A former Athens vice-mayor herself, Myrivili is in no doubt of what lies in store if action isn’t taken.The Greek capital has been singled out in studies on the risks posed by climate change. An analysis of 571 European cities by Newcastle University in 2018 predicted it would experience the worst increases in severe drought and heatwaves by 2050. In a similar study, the ratings agency Moody’s also ranked the Greek capital highest in terms of exposure to rising temperatures. With heatwaves likely to become more frequent and extreme, it forecast that Greece’s credit strength would also become “sensitive to climate change …. [particularly] if heatwaves were to depress tourist activity”.

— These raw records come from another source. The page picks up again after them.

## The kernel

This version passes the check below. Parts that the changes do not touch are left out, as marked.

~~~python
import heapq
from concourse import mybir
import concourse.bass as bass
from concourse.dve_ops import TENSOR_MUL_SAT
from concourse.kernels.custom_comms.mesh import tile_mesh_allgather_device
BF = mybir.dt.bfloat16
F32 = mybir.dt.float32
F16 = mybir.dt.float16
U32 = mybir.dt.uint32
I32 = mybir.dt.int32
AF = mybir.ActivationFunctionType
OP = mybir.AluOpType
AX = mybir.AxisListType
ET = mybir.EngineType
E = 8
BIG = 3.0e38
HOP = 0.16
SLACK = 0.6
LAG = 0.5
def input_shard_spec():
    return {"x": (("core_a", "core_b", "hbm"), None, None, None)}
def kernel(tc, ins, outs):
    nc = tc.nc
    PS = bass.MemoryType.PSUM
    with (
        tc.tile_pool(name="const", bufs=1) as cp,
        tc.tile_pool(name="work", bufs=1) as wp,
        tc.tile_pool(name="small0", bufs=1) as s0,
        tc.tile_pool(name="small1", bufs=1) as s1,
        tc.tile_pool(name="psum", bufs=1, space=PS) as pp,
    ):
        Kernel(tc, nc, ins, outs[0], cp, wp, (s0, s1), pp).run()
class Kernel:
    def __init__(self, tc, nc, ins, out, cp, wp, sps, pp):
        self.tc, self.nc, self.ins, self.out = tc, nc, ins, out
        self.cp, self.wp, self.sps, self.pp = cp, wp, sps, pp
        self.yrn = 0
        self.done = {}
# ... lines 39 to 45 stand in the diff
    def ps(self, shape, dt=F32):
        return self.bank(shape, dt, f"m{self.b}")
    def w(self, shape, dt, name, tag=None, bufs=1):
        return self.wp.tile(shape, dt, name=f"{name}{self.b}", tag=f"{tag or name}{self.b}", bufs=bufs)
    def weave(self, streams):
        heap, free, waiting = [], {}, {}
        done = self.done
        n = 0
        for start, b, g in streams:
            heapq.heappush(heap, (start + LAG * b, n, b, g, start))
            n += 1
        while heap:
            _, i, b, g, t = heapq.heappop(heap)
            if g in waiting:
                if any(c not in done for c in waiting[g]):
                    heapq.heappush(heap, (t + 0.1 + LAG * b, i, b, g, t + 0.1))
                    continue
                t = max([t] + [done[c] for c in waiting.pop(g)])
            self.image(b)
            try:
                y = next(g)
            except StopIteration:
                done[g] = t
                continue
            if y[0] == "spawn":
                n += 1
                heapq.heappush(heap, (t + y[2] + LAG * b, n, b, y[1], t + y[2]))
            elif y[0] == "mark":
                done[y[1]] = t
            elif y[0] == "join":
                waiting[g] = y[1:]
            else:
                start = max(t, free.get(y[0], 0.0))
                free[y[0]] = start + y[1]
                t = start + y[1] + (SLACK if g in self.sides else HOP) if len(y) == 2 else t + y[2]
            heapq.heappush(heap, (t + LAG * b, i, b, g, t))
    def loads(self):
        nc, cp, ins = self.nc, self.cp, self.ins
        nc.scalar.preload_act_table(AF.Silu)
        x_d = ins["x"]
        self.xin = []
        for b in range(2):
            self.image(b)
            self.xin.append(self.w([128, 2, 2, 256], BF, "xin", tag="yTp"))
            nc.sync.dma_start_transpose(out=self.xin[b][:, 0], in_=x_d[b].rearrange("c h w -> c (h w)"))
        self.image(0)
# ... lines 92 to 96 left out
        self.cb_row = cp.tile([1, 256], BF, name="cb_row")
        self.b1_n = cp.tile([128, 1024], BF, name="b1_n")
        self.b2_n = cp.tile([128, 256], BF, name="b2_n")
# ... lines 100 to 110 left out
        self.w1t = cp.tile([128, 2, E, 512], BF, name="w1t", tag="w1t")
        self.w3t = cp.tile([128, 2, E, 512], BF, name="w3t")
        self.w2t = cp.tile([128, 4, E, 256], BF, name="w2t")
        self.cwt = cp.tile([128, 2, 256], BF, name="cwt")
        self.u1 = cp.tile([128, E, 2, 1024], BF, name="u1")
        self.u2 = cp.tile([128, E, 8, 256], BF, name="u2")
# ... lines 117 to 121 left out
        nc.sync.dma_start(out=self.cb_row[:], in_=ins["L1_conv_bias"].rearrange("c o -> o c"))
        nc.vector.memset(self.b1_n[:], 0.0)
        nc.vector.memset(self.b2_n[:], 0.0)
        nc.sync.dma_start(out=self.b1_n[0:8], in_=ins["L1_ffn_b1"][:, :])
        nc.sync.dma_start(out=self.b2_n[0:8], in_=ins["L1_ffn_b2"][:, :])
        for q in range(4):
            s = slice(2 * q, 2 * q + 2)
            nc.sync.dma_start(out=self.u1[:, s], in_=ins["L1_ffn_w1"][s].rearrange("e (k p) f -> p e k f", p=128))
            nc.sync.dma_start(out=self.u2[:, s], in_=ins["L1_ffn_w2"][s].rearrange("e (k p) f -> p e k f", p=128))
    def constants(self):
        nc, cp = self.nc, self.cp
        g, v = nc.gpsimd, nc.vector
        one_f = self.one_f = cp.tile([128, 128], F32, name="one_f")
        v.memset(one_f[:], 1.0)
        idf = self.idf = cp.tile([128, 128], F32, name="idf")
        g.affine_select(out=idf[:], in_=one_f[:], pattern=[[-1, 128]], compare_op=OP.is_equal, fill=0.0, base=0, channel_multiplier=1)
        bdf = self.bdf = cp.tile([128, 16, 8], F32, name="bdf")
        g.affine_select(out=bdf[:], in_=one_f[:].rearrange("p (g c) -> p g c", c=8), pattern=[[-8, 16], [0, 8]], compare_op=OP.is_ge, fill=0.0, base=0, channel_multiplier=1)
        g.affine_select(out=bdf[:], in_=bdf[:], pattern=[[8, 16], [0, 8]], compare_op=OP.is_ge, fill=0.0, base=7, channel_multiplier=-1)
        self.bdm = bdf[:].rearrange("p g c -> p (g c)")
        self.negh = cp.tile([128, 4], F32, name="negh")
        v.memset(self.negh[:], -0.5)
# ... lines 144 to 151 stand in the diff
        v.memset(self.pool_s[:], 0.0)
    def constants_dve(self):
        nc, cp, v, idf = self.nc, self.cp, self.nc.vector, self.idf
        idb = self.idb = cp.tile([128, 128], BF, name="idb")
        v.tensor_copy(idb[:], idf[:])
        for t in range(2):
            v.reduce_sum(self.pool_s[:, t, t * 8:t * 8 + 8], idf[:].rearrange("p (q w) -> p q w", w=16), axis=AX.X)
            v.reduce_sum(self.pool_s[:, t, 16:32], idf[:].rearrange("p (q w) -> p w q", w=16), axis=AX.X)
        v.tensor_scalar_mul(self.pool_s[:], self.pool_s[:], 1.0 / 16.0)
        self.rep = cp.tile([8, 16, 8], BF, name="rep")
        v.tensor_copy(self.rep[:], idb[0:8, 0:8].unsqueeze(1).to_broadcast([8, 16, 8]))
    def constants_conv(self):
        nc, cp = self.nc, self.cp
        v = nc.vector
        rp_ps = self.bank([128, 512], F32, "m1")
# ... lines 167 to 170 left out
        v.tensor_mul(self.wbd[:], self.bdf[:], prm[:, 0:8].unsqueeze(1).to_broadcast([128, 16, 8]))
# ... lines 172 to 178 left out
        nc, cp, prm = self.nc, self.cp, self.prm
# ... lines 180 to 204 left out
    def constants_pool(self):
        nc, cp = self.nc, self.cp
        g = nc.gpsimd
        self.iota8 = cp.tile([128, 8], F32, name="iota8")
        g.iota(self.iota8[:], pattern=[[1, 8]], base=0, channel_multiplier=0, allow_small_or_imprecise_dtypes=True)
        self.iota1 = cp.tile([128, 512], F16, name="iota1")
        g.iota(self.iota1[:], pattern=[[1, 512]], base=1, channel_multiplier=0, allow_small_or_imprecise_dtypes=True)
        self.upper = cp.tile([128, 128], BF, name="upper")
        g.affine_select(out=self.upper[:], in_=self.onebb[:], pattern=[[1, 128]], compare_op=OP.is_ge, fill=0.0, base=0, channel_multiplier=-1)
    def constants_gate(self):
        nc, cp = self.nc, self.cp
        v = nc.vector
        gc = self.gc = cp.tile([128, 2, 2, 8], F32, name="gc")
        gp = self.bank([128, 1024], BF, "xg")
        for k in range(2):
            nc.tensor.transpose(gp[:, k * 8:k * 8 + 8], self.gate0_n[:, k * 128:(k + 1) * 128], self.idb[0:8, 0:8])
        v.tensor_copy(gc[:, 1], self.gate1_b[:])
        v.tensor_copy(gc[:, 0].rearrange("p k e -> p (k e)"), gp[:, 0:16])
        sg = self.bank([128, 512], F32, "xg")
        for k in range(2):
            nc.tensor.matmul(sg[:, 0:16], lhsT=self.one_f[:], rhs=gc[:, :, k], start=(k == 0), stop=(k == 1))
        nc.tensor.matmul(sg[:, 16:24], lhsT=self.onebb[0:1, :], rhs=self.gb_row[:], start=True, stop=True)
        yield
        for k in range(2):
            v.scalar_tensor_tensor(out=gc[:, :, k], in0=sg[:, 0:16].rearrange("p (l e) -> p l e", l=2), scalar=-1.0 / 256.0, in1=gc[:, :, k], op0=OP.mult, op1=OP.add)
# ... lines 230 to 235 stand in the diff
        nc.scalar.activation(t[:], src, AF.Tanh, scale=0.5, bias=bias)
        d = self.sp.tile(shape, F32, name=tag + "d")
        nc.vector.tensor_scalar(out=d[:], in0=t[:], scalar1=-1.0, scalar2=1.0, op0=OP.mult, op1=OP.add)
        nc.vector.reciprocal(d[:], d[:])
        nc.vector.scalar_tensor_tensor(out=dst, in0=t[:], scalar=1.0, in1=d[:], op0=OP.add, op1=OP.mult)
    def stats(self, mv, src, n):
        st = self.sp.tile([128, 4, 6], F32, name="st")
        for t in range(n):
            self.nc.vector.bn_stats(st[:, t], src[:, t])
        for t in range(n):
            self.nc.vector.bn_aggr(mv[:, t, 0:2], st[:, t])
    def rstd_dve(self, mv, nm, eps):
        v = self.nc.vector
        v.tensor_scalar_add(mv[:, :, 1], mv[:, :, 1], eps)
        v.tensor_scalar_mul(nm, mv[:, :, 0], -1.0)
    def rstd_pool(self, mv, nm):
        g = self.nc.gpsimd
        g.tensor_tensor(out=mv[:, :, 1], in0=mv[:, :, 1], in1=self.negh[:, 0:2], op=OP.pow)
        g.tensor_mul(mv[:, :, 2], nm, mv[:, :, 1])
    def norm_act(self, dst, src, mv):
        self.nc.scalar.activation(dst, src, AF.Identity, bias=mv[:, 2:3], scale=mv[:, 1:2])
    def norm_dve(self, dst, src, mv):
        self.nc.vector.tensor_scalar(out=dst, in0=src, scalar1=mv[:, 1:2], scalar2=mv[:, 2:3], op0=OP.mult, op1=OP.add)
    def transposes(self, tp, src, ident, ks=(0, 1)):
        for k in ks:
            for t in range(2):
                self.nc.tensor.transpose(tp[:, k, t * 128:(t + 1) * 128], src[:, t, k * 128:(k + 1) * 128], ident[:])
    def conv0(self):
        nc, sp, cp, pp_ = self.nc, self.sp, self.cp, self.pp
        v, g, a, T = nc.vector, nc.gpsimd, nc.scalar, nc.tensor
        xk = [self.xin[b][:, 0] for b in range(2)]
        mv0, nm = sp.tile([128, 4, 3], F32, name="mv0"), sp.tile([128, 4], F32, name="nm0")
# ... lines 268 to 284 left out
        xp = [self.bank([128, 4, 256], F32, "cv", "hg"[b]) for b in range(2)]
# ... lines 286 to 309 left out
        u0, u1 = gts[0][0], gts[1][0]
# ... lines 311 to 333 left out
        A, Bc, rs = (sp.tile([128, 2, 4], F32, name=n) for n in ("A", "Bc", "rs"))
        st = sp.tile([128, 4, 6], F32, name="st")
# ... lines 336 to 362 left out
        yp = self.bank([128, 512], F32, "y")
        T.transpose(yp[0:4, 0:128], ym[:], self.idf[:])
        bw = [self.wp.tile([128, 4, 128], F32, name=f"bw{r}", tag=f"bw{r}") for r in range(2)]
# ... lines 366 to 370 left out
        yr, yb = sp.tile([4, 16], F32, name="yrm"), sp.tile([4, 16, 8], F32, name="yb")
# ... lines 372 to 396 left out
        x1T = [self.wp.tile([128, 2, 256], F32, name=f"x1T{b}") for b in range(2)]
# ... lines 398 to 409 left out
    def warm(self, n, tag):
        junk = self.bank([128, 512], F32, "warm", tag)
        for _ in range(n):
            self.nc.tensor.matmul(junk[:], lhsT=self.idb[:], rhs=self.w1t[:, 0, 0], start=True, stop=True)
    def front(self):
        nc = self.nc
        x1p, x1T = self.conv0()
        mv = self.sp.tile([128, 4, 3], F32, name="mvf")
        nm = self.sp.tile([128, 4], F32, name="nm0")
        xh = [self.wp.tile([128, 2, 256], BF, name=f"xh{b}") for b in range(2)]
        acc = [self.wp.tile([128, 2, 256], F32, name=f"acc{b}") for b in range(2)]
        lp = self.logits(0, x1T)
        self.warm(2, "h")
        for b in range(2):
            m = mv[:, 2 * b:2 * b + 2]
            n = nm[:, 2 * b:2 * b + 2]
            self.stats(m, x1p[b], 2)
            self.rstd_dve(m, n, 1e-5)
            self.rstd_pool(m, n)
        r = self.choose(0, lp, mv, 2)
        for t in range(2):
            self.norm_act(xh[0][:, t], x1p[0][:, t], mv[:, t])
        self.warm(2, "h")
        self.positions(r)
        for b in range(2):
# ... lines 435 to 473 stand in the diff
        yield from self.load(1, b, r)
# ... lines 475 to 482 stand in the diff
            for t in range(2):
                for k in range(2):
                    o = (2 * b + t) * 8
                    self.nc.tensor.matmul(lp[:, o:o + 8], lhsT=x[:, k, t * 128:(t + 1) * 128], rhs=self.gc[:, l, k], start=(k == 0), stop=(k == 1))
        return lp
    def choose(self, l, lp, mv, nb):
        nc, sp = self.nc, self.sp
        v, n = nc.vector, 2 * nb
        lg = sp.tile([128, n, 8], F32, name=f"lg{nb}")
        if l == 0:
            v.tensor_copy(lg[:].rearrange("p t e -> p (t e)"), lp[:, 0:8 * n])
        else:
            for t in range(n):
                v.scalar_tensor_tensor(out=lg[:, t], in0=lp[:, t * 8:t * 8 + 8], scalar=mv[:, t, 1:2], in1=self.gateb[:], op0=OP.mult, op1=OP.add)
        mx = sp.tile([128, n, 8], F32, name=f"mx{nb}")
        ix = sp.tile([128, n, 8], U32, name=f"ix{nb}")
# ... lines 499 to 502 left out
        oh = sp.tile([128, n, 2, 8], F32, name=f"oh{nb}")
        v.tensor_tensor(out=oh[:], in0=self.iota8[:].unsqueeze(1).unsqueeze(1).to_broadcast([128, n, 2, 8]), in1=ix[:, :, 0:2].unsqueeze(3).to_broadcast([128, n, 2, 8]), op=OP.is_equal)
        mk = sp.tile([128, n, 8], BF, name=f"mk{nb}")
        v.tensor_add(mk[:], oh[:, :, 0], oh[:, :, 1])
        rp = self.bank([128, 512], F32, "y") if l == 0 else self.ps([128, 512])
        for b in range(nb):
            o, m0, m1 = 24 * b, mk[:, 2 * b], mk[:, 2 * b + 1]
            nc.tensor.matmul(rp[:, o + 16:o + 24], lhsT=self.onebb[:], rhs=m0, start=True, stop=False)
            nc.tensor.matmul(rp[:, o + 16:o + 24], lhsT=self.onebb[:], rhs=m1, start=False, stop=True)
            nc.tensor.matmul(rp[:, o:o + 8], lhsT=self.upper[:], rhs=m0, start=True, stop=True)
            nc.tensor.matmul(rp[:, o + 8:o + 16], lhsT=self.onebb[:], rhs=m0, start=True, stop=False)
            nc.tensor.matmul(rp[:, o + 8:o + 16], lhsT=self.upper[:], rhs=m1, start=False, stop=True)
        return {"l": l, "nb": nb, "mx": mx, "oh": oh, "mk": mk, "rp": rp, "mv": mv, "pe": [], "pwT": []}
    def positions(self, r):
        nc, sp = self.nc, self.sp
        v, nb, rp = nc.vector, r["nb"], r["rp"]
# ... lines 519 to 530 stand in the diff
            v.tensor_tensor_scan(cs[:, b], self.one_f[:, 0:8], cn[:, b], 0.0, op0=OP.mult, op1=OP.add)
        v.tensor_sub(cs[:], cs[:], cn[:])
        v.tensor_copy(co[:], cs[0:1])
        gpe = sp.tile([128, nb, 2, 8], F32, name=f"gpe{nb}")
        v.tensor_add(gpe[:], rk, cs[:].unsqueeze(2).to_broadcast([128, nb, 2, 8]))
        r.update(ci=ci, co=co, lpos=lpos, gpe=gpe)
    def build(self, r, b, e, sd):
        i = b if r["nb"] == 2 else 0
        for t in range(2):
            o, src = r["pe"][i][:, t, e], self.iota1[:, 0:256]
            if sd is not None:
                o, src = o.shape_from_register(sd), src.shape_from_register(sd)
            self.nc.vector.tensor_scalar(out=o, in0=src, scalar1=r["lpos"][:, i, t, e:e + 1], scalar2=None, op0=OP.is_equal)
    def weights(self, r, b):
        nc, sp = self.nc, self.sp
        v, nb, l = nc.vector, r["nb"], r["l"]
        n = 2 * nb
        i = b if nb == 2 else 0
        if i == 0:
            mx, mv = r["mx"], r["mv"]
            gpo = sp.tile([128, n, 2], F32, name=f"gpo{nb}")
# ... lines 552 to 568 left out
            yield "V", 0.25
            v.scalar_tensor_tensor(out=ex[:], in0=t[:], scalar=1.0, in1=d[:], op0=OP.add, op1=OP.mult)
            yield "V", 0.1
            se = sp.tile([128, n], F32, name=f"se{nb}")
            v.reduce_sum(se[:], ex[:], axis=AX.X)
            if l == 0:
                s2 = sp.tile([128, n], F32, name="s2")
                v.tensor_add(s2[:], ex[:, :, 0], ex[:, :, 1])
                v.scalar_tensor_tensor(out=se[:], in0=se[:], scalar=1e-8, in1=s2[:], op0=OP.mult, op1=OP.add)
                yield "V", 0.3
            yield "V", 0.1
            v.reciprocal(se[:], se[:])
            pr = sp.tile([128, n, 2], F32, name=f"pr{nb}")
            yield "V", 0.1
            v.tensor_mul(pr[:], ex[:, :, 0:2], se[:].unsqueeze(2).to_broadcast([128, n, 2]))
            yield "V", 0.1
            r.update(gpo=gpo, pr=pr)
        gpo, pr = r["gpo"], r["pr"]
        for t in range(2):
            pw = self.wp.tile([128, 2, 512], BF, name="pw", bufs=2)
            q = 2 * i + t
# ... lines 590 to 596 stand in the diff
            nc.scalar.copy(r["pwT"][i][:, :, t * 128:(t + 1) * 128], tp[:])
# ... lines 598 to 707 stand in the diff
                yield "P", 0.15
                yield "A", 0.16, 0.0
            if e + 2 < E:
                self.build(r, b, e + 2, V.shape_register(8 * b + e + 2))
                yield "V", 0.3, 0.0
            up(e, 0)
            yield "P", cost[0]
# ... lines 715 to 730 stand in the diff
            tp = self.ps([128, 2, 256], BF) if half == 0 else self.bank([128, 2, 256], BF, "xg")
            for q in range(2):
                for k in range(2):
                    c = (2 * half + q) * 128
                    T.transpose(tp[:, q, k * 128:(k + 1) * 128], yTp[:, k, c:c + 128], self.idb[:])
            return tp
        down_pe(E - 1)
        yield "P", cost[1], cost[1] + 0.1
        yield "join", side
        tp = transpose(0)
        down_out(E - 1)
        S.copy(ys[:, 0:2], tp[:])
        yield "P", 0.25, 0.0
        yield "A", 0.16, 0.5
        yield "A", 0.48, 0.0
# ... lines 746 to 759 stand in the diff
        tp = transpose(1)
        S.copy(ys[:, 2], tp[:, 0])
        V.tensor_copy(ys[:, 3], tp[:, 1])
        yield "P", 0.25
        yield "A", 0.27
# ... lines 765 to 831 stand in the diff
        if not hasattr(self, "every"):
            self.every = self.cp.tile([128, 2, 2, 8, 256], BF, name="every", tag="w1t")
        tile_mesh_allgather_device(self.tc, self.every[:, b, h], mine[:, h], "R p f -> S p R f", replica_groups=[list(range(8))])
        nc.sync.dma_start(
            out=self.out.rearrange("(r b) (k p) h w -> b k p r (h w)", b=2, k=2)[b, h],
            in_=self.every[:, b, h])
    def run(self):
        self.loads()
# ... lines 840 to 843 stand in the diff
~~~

Prior to the pandemic Athens had become increasingly popular as a tourist destination, attracting over six million visitors in 2019.
“It’s imperative that we shield the city through heat mitigation,” says Myrivili. “The best way to do this is by introducing nature, biodiversity and ecosystems into urban areas. We’ll also need to more cleverly manage our water resources and ultimately bring the rivers of Attica, so scandalously cemented over, back to life.”
Athens was the first city to sign up to Prince Charles’ Terra Carta, (Earth Charter), described as a roadmap to a green post-pandemic recovery, when the British royal visited the capital for celebrations marking the 200th anniversary of the war of independence last month.
After a “lost decade” as a result of the nation’s prolonged economic crisis, Bakoyannis says he is determined not to lose more time because of the coronavirus crisis.
Exploiting the quietude of lockdown, municipal teams have focused on revamping forgotten parks and hills.
In Omonia square, the central plaza also within view of the Acropolis, analysis has shown temperatures dropping by up to four degrees since a multi-jet fountain was installed last year.
Not all the public works have gone down well. The mayor’s eagerness for “liberating” public space has its critics. Bakoyannis, who has also vowed to tackle vehicle emissions by reducing traffic in the city centre, was forced to hand back a traffic lane on a major avenue amid opposition over the move.
“Like most Athenians I’d love the city centre to be pedestrianised,” says Kostas Hadzopoulos out walking his yorkshire terrier around the freshly-planted pocket park in Pangrati, among the most congested districts in central Athens. “But a lot of these moves seem slapdash and ill-thought-out. That said, this was a rubbish dump before, and now it’s a breath of fresh air.”
Bakoyannis is sanguine in the face of criticism that has also been made by his political opponents.
“Change is never easy,” he says. “At the end of the day improving the quality of life is not ideological… We’re all in this fight together.”